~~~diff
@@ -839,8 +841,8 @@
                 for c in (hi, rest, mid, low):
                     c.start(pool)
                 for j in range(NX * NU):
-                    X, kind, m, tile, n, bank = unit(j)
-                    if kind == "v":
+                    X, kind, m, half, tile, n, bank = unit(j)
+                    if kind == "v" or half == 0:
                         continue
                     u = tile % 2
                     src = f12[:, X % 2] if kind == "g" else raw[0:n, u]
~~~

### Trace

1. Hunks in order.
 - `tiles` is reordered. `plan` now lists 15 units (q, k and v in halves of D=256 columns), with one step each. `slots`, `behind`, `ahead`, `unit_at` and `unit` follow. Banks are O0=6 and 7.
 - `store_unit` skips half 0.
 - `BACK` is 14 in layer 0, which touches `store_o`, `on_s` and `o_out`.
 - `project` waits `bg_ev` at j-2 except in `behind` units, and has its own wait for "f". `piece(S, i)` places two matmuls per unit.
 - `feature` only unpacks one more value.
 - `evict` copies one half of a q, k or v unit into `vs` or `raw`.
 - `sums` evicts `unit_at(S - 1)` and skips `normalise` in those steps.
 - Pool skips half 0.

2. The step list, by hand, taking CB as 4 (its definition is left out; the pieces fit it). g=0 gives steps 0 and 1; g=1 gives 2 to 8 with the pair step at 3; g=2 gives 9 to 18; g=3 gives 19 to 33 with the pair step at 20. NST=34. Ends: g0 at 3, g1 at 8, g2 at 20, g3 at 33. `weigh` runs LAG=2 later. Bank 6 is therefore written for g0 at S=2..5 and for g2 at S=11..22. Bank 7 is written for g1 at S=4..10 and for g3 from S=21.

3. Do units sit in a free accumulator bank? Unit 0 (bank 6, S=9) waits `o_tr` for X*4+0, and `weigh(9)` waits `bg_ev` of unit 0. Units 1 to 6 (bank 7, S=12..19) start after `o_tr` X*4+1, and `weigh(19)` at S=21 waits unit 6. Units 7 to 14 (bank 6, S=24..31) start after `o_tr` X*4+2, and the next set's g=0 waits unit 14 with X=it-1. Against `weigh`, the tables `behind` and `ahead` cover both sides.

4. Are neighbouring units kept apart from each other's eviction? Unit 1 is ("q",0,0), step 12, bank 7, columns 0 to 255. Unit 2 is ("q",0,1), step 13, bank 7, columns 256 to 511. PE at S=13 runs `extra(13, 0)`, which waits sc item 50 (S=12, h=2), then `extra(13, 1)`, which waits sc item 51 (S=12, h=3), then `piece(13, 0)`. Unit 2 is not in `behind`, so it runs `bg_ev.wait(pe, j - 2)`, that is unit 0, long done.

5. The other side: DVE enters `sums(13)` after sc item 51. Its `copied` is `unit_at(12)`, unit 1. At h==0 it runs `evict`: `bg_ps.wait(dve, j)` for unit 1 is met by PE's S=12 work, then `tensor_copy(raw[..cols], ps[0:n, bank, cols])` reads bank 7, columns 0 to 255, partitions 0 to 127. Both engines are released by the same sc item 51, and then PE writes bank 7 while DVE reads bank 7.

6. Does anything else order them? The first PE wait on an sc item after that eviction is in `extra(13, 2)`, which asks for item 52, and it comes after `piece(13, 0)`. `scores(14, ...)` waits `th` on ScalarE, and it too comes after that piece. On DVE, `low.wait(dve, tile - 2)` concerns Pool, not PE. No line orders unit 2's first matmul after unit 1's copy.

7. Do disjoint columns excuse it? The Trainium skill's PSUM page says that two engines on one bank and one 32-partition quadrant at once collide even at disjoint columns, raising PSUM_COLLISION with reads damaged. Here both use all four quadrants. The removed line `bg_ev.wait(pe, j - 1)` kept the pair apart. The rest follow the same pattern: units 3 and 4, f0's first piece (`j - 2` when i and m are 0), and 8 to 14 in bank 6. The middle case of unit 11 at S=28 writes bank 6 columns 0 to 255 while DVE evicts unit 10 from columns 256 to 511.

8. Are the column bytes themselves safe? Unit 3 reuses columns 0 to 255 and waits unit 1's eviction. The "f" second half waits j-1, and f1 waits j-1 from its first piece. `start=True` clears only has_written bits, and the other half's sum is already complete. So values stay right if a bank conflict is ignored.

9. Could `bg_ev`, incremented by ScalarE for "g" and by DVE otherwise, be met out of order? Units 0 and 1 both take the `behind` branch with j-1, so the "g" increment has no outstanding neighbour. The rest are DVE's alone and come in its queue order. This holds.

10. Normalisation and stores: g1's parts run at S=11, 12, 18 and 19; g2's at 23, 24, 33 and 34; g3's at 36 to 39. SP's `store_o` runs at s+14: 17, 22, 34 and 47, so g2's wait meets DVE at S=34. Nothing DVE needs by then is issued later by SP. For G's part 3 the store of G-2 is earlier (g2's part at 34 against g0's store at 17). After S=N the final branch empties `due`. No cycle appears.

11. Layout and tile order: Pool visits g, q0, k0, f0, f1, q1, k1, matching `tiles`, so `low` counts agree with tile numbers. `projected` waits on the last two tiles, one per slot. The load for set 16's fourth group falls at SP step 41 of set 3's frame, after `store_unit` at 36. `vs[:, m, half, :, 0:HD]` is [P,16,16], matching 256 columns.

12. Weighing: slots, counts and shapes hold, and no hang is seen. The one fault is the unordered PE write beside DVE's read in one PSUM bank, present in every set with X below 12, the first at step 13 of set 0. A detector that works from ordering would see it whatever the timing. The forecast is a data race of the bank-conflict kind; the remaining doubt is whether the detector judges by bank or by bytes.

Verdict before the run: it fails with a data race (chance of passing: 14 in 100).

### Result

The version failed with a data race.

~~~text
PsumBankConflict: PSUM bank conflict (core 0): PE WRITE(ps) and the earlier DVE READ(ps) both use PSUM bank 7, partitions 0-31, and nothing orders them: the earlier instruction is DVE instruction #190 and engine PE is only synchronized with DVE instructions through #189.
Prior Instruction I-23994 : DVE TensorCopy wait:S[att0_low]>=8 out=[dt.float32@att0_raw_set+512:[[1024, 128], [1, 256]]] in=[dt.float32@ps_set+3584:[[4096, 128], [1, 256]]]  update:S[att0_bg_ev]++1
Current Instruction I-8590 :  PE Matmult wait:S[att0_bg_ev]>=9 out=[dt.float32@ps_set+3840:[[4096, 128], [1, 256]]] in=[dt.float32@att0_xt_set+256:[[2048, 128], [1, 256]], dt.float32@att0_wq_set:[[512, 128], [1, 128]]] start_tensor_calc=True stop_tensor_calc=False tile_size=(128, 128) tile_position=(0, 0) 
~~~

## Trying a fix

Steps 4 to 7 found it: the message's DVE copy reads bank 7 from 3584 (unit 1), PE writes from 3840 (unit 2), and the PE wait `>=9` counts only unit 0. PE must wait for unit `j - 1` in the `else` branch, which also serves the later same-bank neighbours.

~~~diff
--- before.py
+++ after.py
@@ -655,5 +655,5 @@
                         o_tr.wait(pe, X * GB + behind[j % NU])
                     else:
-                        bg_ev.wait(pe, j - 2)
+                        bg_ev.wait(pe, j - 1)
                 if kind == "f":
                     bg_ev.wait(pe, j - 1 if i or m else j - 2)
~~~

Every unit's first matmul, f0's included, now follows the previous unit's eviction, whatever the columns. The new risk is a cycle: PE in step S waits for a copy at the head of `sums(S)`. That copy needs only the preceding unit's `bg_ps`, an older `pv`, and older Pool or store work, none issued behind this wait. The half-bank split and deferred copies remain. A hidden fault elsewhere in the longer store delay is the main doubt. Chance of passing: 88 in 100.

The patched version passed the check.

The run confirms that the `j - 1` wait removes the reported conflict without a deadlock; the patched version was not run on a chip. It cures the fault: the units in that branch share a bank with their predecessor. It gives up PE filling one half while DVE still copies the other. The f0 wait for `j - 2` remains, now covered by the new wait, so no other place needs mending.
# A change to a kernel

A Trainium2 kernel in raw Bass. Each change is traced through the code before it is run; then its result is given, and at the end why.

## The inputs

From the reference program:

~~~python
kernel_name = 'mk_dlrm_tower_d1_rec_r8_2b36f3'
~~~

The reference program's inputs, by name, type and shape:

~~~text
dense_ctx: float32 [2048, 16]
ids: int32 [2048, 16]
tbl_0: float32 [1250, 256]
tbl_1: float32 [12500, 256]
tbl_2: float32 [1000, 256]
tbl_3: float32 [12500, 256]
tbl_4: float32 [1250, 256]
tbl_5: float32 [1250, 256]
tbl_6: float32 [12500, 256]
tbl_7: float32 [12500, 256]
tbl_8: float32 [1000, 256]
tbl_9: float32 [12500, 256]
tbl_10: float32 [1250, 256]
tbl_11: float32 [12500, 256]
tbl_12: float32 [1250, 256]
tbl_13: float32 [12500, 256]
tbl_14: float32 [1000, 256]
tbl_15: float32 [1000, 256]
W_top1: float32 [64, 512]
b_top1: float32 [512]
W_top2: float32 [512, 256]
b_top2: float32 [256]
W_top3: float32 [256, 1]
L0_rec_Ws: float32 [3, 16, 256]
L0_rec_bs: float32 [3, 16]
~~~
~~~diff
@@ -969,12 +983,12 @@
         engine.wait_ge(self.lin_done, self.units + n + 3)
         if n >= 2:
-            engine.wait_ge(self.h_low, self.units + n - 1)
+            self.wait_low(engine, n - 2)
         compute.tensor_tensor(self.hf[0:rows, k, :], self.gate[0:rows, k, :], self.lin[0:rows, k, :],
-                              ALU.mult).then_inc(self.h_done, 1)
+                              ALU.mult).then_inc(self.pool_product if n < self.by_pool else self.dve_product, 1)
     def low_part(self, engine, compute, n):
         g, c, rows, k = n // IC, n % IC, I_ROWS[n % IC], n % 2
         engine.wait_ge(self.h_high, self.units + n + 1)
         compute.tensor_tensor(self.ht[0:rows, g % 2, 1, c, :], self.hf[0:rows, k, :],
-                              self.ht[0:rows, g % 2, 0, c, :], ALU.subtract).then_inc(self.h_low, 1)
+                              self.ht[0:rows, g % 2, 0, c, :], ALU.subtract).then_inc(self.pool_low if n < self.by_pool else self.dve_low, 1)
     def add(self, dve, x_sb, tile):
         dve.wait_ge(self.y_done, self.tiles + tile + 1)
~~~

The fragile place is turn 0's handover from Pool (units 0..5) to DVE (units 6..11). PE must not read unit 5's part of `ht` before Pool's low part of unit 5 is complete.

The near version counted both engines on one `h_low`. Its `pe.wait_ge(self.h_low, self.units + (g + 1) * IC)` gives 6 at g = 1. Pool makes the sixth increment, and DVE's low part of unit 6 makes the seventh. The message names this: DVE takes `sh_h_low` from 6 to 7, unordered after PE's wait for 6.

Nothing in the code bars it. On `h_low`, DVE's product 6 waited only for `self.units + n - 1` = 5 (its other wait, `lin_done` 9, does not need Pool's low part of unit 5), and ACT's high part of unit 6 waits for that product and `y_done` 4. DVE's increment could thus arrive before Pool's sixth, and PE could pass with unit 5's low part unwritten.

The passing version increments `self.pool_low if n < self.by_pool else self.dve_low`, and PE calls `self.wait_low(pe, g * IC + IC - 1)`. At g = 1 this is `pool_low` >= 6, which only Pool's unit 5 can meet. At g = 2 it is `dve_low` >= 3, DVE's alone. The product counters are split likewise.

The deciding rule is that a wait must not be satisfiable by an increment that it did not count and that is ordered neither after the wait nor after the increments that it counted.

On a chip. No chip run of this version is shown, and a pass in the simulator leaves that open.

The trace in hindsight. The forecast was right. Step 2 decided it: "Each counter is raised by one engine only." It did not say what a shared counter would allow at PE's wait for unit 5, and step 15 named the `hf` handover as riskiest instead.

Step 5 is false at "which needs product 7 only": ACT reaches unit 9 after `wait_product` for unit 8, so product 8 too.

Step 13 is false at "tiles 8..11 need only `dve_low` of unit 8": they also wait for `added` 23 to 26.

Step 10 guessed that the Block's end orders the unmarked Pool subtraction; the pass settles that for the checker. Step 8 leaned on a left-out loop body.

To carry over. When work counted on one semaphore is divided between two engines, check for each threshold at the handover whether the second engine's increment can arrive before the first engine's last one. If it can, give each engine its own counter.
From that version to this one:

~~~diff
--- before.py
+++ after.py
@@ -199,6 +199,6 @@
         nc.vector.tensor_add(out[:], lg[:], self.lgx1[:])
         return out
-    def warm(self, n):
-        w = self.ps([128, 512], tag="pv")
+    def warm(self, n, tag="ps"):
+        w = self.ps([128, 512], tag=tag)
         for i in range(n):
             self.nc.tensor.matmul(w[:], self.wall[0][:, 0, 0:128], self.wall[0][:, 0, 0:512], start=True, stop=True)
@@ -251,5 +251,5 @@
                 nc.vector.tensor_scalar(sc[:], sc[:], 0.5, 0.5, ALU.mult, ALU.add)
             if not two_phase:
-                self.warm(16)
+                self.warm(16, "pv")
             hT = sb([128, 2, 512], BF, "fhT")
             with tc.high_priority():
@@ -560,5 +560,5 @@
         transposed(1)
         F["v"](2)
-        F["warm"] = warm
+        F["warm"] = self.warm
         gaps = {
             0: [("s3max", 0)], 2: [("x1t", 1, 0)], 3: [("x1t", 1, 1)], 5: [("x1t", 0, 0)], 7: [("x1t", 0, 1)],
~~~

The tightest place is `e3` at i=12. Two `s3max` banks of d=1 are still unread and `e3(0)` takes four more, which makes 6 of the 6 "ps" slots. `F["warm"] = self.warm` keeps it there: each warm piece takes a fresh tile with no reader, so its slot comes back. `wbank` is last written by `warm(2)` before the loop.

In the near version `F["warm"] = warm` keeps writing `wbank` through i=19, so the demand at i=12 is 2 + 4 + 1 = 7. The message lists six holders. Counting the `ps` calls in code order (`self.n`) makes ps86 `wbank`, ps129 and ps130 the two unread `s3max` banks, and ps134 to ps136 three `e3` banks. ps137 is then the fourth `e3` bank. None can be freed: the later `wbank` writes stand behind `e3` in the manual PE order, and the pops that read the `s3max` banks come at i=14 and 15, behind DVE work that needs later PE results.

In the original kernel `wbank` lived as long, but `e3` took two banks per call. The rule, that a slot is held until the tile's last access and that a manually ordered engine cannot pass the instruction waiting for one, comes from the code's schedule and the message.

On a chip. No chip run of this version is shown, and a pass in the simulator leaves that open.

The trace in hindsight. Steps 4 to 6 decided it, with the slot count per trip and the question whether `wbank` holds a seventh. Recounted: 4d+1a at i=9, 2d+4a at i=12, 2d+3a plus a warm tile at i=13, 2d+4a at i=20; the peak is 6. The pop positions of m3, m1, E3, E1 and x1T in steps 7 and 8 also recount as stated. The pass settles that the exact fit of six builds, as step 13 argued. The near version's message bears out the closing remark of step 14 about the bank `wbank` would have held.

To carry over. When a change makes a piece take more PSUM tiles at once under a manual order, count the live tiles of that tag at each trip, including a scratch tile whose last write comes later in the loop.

________________

Task item: Return, word for word, the lines of the data above from the line with "12. Weighing: slots, counts" through the line with "Prior Instruction I-23994", inclusive.

Answer to the problem:
12. Weighing: slots, counts and shapes hold, and no hang is seen. The one fault is the unordered PE write beside DVE's read in one PSUM bank, present in every set with X below 12, the first at step 13 of set 0. A detector that works from ordering would see it whatever the timing. The forecast is a data race of the bank-conflict kind; the remaining doubt is whether the detector judges by bank or by bytes.

Verdict before the run: it fails with a data race (chance of passing: 14 in 100).

### Result

The version failed with a data race.

~~~text
PsumBankConflict: PSUM bank conflict (core 0): PE WRITE(ps) and the earlier DVE READ(ps) both use PSUM bank 7, partitions 0-31, and nothing orders them: the earlier instruction is DVE instruction #190 and engine PE is only synchronized with DVE instructions through #189.
Prior Instruction I-23994 : DVE TensorCopy wait:S[att0_low]>=8 out=[dt.float32@att0_raw_set+512:[[1024, 128], [1, 256]]] in=[dt.float32@ps_set+3584:[[4096, 128], [1, 256]]]  update:S[att0_bg_ev]++1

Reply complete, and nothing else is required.